• **Dataset records**:
* * * * * * * * *
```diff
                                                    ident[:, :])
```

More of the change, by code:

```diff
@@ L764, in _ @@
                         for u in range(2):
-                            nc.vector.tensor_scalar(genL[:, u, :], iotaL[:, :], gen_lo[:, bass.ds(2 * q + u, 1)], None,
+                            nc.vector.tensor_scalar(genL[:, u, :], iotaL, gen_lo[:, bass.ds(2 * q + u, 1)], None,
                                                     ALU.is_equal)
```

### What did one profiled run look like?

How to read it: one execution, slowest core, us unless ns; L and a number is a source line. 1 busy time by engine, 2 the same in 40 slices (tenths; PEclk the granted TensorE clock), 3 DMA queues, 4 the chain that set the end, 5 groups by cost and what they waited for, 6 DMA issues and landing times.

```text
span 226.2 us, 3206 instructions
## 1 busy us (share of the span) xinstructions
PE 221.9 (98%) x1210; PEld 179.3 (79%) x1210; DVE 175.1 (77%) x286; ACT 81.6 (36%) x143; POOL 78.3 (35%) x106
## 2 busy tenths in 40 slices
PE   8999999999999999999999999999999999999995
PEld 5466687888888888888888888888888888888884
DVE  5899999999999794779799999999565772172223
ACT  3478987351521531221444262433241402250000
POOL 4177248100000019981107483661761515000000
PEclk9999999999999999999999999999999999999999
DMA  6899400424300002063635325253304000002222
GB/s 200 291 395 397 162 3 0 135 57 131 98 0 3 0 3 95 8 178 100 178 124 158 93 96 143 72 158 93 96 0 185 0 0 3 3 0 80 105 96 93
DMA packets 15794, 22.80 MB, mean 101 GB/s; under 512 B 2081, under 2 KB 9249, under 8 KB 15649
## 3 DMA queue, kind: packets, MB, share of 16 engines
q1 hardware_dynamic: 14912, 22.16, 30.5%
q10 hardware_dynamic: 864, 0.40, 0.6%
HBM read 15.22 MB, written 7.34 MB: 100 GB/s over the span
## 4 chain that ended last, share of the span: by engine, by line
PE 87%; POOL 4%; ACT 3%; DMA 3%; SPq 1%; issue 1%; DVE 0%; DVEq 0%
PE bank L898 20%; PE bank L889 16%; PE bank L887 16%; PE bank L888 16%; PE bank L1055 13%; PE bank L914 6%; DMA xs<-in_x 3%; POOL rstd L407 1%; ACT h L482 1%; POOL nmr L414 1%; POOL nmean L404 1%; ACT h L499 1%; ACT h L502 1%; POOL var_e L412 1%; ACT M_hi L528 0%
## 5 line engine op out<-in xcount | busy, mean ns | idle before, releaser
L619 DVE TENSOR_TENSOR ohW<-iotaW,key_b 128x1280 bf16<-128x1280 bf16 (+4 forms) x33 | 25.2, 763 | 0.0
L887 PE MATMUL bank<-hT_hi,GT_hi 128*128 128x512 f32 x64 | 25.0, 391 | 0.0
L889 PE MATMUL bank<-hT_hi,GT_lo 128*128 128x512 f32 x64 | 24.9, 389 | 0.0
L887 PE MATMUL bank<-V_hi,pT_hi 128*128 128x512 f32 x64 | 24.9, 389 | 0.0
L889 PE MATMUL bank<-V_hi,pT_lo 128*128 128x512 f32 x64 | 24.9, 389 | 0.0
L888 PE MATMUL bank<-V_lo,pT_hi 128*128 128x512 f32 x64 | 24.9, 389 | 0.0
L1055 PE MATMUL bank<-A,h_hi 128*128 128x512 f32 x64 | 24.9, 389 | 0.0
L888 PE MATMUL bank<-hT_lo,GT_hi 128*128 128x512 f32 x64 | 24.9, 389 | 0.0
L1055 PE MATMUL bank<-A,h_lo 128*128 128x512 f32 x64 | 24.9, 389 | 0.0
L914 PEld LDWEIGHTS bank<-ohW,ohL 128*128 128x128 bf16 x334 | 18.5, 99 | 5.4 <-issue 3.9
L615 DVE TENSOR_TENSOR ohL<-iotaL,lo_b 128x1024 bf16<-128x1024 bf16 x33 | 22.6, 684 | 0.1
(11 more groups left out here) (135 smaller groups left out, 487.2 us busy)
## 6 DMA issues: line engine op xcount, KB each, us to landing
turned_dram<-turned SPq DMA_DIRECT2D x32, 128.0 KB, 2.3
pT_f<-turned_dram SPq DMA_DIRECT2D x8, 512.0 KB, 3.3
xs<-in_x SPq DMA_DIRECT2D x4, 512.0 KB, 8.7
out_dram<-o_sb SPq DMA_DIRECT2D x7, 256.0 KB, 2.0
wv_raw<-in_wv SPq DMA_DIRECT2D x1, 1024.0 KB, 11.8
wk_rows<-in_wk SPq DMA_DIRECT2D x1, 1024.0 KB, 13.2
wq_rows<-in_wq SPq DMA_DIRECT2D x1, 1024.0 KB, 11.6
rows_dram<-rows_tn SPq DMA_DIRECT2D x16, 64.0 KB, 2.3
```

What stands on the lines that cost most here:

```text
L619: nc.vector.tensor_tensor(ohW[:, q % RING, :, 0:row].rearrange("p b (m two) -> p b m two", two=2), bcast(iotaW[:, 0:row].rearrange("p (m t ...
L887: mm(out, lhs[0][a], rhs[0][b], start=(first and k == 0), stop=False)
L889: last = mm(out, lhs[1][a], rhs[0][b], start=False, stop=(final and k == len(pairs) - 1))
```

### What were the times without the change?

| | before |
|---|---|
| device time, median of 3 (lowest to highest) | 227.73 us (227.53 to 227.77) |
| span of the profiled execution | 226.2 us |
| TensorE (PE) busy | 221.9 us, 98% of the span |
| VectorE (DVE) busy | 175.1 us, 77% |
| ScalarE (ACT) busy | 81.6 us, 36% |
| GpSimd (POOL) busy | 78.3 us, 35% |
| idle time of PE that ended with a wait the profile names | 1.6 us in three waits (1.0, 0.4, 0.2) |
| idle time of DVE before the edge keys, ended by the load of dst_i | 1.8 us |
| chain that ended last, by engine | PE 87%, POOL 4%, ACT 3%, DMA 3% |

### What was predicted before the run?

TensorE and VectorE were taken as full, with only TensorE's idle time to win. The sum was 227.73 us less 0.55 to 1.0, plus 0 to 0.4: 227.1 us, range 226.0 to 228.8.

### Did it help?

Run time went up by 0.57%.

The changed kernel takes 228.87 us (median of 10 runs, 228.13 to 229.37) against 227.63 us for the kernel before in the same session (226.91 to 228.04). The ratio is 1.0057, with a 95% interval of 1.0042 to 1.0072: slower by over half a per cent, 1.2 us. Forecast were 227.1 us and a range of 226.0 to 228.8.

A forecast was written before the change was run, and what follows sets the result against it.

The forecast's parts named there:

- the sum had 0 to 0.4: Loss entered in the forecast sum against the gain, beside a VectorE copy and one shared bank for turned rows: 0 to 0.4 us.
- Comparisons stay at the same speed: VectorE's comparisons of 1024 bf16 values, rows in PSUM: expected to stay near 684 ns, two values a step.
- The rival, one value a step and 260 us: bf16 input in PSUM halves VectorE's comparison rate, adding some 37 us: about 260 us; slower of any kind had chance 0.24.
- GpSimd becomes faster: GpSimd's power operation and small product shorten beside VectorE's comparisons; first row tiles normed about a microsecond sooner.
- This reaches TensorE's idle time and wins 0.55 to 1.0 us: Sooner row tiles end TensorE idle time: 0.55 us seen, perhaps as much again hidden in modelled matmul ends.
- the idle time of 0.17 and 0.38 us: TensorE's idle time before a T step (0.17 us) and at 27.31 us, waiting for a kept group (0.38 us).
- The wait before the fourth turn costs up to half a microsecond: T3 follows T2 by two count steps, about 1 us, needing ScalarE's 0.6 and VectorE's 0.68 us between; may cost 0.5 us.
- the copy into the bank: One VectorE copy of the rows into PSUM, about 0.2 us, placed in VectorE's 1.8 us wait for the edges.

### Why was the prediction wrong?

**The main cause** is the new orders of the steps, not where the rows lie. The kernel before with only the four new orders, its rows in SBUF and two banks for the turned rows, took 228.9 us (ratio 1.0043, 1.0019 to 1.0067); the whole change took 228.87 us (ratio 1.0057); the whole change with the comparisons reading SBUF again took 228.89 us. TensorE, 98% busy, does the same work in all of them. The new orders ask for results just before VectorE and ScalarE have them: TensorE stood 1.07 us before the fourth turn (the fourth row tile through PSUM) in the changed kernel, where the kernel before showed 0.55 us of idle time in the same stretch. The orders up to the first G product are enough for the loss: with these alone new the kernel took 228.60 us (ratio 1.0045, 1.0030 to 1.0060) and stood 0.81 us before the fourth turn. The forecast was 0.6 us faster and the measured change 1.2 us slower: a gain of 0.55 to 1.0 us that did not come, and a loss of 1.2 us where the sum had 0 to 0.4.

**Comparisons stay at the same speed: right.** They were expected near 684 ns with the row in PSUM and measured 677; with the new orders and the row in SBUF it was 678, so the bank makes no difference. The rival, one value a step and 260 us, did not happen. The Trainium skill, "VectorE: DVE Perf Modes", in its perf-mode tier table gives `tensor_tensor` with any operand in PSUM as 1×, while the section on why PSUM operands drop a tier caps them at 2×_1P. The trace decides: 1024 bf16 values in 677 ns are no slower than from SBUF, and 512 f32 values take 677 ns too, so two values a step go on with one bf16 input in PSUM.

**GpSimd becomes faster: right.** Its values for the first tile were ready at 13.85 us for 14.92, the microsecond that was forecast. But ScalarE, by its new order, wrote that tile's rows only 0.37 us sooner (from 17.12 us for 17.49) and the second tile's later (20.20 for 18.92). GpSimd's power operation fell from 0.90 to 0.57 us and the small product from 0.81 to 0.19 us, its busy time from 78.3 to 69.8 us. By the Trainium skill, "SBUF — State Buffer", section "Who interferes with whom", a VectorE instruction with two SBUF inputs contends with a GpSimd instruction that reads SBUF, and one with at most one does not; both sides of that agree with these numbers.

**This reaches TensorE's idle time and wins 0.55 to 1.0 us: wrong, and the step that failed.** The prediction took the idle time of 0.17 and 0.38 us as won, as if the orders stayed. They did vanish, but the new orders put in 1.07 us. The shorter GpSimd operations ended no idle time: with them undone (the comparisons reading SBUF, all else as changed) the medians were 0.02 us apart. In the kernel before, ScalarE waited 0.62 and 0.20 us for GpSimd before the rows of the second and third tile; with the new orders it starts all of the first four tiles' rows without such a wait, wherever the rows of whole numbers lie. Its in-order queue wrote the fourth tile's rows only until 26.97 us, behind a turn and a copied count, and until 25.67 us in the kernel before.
* * * * * * * * *
• **What to do**: Up to and including the line with "### What did one profiled run look like?", print every line of the records from the start.

• **Answer space**:
```diff
                                                    ident[:, :])
```

More of the change, by code:

```diff
@@ L764, in _ @@
                         for u in range(2):
-                            nc.vector.tensor_scalar(genL[:, u, :], iotaL[:, :], gen_lo[:, bass.ds(2 * q + u, 1)], None,
+                            nc.vector.tensor_scalar(genL[:, u, :], iotaL, gen_lo[:, bass.ds(2 * q + u, 1)], None,
                                                     ALU.is_equal)
```

### What did one profiled run look like?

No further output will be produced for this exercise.